Фотограф уже был достаточно пьяным, его шатало из стороны в сторону. Он поставил бутылку на землю рядом со своей машиной и сказал Рите: "Ты же меня не любишь..." Он вздохнул. Рита покачала головой. Он открыл машину, сел в нее.
- Куда ты? - сказала она ему, наклоняясь. - Ты же пьяный. Я тоже тогда с тобой. Они оба уселись в машину. Оба они были достаточно пьяными. Рита смотрела сквозь стекло, и ей все время казалось, что стекло грязное, она несколько раз протирала его рукой. Фотограф завел мотор. Поехали. Улочка была узкая, пустынная. Он развил скорость предельную и стал гонять из одного конца улочки в другой. Скорость была просто бешеная. Рита, побелевшая, героически молчала. Чудом им никто не попадался на пути. Так они проездили по этой улочке раз пять туда-обратно, удовлетворяя пьяное лихачество. Было весело и без всякой музыки, просто под шум мотора и шин и тормозов каждый раз при развороте. Но на шестой раз в конце улочки, там, где она переходила через две колонны в другую улицу, им попались две нарядные женщины, взявшиеся под ручки. Фотограф несся прямо на них.

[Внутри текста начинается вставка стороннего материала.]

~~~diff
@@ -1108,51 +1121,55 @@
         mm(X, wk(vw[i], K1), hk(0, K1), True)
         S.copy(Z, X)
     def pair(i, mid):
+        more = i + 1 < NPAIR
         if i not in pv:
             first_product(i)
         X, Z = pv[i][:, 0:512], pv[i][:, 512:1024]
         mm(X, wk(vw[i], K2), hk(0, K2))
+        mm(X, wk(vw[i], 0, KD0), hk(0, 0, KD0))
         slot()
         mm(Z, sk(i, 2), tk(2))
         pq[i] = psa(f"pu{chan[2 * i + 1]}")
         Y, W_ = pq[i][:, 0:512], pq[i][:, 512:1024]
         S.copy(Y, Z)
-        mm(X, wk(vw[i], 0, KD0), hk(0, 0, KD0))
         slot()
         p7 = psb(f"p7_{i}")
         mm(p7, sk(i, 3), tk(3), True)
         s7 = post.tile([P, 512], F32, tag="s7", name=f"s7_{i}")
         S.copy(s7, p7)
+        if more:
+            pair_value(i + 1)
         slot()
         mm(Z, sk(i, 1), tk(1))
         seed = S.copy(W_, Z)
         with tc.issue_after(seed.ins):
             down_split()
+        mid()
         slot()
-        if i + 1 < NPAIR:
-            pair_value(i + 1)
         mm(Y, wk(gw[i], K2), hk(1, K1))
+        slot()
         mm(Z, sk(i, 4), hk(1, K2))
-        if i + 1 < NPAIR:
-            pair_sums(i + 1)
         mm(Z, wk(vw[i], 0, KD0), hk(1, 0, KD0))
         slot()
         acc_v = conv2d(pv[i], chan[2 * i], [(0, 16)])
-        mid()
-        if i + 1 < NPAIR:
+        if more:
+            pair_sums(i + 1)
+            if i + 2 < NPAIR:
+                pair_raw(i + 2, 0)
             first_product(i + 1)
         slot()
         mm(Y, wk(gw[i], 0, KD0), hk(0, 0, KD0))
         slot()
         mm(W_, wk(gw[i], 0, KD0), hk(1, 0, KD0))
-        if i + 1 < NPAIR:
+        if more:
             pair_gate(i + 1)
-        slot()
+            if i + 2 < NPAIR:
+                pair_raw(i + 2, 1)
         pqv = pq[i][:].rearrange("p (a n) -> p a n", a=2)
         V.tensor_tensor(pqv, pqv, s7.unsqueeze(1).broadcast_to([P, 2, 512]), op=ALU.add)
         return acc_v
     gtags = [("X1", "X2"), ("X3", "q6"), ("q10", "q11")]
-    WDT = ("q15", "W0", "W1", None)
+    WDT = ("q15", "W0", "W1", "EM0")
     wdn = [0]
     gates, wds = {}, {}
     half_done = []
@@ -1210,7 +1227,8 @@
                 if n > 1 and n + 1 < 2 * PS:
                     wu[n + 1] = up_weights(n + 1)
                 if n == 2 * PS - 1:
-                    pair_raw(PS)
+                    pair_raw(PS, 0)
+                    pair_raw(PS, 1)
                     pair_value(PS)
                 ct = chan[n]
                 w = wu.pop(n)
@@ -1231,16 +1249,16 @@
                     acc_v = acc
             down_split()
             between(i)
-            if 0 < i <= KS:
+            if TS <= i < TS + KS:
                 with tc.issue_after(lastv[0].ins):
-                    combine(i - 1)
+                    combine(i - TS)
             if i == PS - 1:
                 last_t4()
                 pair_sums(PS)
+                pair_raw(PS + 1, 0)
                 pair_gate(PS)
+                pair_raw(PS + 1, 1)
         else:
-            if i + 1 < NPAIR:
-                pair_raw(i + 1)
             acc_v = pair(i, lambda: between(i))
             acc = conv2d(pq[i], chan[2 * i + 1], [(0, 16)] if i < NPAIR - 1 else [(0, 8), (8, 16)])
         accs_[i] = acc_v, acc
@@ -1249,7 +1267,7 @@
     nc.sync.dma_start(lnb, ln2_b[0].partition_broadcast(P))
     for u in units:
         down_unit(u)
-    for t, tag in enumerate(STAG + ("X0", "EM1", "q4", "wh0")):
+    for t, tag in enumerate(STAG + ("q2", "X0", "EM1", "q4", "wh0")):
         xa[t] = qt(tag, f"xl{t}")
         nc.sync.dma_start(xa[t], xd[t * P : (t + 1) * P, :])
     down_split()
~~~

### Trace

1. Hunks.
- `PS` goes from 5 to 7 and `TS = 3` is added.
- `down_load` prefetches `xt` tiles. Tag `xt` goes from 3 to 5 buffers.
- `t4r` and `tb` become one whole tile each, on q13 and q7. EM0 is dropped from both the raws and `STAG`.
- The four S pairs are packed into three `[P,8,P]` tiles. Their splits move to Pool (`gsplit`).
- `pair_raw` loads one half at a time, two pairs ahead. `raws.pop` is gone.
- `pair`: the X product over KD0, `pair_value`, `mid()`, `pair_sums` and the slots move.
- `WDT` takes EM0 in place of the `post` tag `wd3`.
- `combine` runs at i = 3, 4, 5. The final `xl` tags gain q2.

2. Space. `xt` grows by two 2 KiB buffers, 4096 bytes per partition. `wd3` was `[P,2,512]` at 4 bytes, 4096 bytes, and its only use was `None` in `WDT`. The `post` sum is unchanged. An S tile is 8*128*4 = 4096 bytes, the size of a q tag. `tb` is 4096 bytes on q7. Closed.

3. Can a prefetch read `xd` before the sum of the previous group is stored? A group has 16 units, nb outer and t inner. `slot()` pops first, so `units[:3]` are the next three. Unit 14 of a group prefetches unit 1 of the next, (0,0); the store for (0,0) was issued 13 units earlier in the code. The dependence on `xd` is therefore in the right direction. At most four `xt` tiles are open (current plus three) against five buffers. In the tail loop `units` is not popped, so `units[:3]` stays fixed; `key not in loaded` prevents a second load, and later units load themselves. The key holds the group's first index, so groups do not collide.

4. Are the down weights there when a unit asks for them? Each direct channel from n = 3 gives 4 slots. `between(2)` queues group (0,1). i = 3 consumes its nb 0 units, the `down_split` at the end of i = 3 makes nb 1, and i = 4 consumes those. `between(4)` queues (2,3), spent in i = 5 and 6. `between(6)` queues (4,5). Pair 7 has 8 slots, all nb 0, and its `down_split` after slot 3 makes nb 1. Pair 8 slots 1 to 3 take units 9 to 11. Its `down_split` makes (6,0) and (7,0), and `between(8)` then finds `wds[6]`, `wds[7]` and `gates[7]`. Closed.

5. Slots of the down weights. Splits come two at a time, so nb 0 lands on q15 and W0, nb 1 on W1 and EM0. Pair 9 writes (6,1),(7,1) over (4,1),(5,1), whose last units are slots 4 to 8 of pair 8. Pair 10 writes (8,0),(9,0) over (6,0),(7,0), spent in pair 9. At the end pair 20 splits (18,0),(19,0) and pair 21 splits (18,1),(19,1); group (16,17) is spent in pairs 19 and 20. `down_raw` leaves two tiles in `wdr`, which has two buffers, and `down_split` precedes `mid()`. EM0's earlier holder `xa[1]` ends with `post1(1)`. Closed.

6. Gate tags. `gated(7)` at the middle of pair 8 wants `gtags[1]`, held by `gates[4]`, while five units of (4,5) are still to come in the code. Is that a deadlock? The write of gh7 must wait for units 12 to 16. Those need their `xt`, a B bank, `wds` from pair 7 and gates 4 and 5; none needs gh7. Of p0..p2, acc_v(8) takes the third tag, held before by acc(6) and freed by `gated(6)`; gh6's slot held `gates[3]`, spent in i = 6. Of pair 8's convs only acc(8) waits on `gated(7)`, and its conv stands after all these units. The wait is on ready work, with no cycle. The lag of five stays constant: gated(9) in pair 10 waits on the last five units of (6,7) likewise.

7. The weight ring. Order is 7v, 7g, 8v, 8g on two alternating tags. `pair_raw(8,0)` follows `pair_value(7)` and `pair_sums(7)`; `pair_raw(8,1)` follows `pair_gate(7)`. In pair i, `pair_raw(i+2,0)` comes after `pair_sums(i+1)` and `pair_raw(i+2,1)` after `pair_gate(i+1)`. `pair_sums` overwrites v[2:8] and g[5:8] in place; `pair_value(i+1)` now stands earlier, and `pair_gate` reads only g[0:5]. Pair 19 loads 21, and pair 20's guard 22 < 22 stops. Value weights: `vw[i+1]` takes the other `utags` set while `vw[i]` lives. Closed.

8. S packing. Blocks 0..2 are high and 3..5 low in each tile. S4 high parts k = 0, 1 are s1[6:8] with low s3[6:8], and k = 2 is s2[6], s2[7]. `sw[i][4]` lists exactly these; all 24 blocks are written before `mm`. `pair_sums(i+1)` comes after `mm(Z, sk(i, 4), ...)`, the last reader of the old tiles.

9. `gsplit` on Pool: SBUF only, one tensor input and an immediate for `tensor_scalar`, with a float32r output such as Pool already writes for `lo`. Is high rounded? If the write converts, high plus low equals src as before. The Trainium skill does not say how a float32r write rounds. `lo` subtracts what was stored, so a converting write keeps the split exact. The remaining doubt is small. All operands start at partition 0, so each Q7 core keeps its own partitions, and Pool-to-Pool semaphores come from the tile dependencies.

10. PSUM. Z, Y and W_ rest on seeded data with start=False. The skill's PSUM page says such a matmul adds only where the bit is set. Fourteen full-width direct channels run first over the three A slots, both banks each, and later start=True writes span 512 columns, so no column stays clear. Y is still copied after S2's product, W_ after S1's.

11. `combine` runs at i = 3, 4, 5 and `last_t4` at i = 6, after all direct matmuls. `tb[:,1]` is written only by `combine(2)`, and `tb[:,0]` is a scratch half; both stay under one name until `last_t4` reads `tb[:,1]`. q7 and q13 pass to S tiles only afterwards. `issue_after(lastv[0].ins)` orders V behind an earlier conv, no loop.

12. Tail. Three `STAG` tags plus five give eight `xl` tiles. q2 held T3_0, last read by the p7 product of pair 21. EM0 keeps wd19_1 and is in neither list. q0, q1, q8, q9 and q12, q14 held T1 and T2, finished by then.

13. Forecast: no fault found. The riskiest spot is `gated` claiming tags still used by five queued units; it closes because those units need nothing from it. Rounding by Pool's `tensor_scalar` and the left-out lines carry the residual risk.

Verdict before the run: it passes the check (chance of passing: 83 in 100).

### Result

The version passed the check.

И затормозил сантиметрах в десяти от их спин. Причем они еще, увидя, что на них несется автомобиль, завизжали и еще своим ходом бежали, как могли быстро, метров десять. Фотограф затормозил. Женщины были лет сорока, в блестящих сверкающих платьях, на каблуках, довольно полные, напудренные, завитые - им никак не шел их взволнованный перепуганный вид. Они стали заглядывать, наклоняясь, в ветровое стекло машины и что-то тонко кричать.
Фотограф сдал назад и, отъехав метров на тридцать, опять разогнался и опять стал с бешеной скоростью наезжать на этих двух. Они тут же перестали ругаться, опять закричали и побежали на каблуках в сторону колонн, чтобы спрятаться за ними. Он опять затормозил довольно точно сантиметрах в пятидесяти от их убегающих юбок.
- Что ты делаешь? - проговорила Рита. Она немного отрезвела. Женщины не стали больше кричать, а сначала добежали до спасительных колонн, скрылись между ними и опять что-то закричали.
Фотограф опять сдал назад. Разогнался... Тут появился постовой в форме. Фотограф сдал еще назад. Они уехали в другой конец улочки. Бросили машину и побежали дворами: впереди фотограф, за ним - Рита. Оба немного отрезвели. Рита спросила на ходу:
- Куда нам теперь?
Он забежал в подъезд. Они поднялись на второй этаж. Он позвонил в дверь. Ему открыл какой-то низенький мужчина, предварительно спросив: "Кто там?" "Это я!" - ответил фотограф, и тогда дверь открылась, видно, его уже знали по голосу.
- Быстро, быстро! - сказал фотограф, забежал в квартиру, захлопнул дверь. - Мы машину бросили, - сказал он.
- Давай, давай, - снисходительно сказал низенький мужчина и ушел в комнаты.
- Это кто? - спросила Рита.
В коридор к ним вышла девочка лет пятнадцати-шестнадцати с раскосыми глазами, с белым лицом.
- Это моя дочь! - сказал фотограф. Дочь улыбнулась ему и улыбнулась Рите.
Все пошли на кухню. Дочь села в угол и неожиданно и удивительно для Риты закурила, и все молчали и ничего не говорили ей.